Edited by Hendrik J. Kockaert and Frieda Steurs
[Handbook of Terminology 1] 2015
► pp. 360–392
Managing terminology in commercial environments
Terminology as a discipline and as a vocation is making its entry into the world of business. This chapter explores terminology management from a commercial perspective, that is, how and why terminology is managed in companies. Managing terminology in companies presents unique challenges compared to less marketdriven sectors engaged in terminology management, such as public or academic institutions. The conventional notions of Terminology as a discipline and vocation, and its traditional theories and methods, are reviewed with additional perspectives about their relevance for commercial environments. The fundamental question about whether the language used in a company even constitutes an LSP (language for special purposes), and therefore actually contains terminology, is considered. Elements of a theoretical and methodological framework for managing terminology in commercial environments are then proposed. Such a framework would emphasize practises and approaches for managing terminology that have proven effective in commercial settings. Term selection criteria, automatic term extraction, data categories, workflow, and repurposability for different purposes and applications are among the topics discussed in this context.

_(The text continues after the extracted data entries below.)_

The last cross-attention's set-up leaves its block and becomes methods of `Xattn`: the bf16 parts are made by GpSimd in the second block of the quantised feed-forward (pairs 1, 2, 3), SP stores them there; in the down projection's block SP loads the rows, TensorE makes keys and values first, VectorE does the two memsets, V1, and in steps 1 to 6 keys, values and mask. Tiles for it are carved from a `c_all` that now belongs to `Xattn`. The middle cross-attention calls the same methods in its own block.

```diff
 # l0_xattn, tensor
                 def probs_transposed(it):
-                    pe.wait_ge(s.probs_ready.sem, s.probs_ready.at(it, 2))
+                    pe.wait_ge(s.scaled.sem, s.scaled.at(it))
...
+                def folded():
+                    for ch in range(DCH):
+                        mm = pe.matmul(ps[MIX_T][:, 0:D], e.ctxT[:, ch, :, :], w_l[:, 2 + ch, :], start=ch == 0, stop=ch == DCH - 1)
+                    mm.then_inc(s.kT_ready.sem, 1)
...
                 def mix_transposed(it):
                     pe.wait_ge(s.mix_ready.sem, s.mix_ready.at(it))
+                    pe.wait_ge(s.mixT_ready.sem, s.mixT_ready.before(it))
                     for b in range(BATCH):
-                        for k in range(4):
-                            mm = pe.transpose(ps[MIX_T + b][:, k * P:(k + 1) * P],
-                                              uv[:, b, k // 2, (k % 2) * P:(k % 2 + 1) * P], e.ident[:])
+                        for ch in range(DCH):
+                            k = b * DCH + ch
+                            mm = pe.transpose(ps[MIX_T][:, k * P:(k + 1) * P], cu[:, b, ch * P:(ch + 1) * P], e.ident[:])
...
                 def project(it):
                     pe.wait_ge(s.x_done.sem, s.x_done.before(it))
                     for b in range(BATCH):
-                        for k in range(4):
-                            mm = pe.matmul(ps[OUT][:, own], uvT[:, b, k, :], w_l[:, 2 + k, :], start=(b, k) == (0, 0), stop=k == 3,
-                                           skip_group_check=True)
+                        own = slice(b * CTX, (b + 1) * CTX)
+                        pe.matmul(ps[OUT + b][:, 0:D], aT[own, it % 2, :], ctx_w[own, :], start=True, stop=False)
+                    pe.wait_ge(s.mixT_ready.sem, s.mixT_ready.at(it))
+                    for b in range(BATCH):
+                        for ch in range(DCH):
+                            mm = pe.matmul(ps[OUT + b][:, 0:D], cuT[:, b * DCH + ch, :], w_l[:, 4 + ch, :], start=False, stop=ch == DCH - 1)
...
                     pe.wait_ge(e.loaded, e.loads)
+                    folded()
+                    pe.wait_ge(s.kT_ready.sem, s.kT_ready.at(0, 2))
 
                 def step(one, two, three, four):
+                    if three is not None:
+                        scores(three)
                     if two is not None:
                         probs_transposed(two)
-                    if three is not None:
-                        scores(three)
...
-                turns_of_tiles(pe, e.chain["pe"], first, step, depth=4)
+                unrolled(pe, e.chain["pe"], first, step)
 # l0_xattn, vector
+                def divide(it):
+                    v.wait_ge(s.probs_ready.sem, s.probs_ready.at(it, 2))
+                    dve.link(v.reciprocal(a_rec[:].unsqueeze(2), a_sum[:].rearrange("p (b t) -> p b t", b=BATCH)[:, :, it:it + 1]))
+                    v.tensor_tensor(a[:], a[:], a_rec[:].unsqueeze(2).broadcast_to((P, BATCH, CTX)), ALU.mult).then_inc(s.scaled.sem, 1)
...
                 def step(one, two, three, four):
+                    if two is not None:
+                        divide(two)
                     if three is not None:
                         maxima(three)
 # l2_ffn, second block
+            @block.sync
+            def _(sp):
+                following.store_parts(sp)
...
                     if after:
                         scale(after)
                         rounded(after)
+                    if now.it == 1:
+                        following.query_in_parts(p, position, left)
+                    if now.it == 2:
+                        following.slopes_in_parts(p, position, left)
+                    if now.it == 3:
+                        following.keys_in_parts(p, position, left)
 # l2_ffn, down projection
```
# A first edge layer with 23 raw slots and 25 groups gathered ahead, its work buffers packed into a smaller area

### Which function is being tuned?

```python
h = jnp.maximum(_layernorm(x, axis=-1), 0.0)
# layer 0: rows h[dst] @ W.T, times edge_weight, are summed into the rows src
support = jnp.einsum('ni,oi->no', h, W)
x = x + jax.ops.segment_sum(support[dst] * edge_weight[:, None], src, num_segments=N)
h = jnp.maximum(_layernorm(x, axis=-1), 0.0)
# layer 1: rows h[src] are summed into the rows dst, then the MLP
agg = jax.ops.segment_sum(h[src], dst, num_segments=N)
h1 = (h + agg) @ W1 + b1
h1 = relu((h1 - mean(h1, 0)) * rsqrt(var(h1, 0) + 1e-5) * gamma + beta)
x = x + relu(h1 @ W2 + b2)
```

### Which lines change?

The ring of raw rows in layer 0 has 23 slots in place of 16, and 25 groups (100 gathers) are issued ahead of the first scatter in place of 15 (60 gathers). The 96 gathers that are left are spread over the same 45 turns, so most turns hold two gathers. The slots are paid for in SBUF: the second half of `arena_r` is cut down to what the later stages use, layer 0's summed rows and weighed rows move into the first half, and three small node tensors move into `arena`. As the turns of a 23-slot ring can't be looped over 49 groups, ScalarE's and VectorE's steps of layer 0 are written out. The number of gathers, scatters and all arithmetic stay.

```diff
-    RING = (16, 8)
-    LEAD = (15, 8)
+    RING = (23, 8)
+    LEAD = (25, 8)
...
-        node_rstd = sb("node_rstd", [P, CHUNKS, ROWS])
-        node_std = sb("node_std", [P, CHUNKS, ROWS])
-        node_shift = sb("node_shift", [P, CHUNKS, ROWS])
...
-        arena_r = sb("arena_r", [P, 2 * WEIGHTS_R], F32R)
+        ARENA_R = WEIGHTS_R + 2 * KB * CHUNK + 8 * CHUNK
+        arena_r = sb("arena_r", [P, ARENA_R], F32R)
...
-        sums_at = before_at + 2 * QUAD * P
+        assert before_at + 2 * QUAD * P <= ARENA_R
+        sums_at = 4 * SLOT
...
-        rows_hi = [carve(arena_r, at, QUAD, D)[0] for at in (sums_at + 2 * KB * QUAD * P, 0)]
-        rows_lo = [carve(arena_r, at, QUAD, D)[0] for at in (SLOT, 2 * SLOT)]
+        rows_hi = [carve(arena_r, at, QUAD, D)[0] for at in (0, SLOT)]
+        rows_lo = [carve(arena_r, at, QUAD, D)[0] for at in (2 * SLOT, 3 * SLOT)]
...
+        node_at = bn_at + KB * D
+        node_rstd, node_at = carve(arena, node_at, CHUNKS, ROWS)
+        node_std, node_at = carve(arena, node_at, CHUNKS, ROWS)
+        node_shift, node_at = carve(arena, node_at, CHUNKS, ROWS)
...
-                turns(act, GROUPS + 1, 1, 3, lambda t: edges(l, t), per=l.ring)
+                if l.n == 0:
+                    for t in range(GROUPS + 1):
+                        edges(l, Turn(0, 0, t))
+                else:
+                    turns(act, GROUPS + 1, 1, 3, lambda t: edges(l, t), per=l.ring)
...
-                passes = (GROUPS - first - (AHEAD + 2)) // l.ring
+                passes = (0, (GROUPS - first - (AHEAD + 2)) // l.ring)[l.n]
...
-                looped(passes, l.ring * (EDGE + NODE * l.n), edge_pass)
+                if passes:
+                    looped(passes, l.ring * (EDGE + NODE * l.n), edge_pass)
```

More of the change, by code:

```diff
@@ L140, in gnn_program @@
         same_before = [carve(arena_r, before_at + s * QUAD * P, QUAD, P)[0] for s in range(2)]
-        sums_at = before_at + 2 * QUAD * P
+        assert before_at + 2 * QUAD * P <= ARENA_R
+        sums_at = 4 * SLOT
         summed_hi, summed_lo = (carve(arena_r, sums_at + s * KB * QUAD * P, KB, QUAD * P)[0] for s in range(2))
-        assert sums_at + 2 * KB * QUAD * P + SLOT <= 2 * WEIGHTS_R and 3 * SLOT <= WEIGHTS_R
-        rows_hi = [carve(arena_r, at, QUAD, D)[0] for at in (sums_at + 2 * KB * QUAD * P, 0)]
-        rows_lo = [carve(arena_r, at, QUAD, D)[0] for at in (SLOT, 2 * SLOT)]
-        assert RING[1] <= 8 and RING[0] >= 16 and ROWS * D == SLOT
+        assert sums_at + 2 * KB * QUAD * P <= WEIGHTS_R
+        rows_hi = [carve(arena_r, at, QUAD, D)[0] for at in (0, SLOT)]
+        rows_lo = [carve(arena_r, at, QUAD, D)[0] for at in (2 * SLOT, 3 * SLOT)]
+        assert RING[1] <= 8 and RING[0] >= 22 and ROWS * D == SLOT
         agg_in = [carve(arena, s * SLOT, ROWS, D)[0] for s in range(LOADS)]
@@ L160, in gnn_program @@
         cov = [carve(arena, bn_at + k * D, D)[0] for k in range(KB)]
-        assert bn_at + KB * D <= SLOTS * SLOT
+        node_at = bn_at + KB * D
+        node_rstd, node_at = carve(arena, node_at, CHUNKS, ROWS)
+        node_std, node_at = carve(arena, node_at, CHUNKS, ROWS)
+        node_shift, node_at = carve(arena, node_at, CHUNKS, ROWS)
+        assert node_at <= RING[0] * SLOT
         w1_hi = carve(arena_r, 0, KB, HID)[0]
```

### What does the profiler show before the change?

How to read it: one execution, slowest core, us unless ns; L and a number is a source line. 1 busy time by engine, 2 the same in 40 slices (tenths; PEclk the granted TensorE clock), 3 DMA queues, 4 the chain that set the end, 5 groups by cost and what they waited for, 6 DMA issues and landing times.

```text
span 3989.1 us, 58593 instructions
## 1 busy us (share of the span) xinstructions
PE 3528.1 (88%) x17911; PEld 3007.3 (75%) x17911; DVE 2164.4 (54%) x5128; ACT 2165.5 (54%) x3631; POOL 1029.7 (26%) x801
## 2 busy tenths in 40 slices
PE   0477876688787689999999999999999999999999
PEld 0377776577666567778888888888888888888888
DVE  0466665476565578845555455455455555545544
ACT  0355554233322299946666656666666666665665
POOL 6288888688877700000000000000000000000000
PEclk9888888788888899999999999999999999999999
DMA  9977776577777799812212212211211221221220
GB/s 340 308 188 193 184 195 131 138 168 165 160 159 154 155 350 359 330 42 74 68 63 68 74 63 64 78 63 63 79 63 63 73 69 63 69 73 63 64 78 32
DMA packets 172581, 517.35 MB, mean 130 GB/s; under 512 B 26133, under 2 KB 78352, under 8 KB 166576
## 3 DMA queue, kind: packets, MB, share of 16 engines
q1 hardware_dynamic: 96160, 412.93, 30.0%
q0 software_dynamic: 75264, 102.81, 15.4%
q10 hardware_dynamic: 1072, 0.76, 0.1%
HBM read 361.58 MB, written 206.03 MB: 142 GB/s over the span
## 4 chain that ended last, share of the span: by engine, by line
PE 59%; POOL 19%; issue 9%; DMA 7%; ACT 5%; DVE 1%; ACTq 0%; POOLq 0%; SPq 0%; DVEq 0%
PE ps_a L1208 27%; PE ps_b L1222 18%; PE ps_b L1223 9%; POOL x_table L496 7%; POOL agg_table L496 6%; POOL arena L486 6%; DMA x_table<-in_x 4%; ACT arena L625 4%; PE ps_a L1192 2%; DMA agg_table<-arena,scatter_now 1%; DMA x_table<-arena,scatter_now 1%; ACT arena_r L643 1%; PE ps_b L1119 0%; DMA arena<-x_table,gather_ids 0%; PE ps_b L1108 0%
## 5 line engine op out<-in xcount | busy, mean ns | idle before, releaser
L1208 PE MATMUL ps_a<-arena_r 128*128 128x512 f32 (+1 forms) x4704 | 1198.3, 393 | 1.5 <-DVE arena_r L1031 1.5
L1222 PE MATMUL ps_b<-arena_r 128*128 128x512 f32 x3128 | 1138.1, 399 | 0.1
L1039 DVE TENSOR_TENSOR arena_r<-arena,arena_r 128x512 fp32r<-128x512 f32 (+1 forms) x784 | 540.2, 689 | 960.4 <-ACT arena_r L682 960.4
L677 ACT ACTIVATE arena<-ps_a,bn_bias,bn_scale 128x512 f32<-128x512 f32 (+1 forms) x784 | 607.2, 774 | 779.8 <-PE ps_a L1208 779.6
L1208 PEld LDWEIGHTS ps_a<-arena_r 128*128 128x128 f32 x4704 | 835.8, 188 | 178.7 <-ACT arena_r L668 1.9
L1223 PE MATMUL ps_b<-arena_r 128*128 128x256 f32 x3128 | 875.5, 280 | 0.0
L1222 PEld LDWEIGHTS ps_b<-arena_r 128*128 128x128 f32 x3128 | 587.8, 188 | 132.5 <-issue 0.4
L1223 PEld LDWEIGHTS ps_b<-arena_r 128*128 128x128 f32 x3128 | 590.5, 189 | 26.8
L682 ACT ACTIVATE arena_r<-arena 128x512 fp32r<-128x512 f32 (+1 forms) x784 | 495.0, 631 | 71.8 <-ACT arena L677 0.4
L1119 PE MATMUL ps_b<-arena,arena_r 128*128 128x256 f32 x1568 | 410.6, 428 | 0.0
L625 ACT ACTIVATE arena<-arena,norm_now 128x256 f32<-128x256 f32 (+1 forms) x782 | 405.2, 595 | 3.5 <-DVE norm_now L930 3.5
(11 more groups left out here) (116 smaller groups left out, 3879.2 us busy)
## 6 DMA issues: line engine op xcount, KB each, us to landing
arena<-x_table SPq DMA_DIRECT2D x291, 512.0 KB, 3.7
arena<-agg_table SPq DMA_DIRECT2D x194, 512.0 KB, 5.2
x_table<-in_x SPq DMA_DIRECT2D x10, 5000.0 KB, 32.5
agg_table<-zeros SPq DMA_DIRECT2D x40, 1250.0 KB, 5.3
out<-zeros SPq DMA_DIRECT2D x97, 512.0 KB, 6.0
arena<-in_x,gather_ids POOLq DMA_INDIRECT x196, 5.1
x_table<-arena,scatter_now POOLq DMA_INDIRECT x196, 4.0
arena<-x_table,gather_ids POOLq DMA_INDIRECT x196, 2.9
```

Arguments are presented that demonstrate that terminology management in commercial settings would benefit from being more corpus-based. Conventional theories and methods of terminology should not be interpreted as hard and fast rules in commercial environments, where terminologists are expected to produce terminological resources that support the business goals of improving quality, increasing productivity, saving costs, and gaining market share. Further research and dialog is encouraged to provide effective guidelines for commercial terminologists.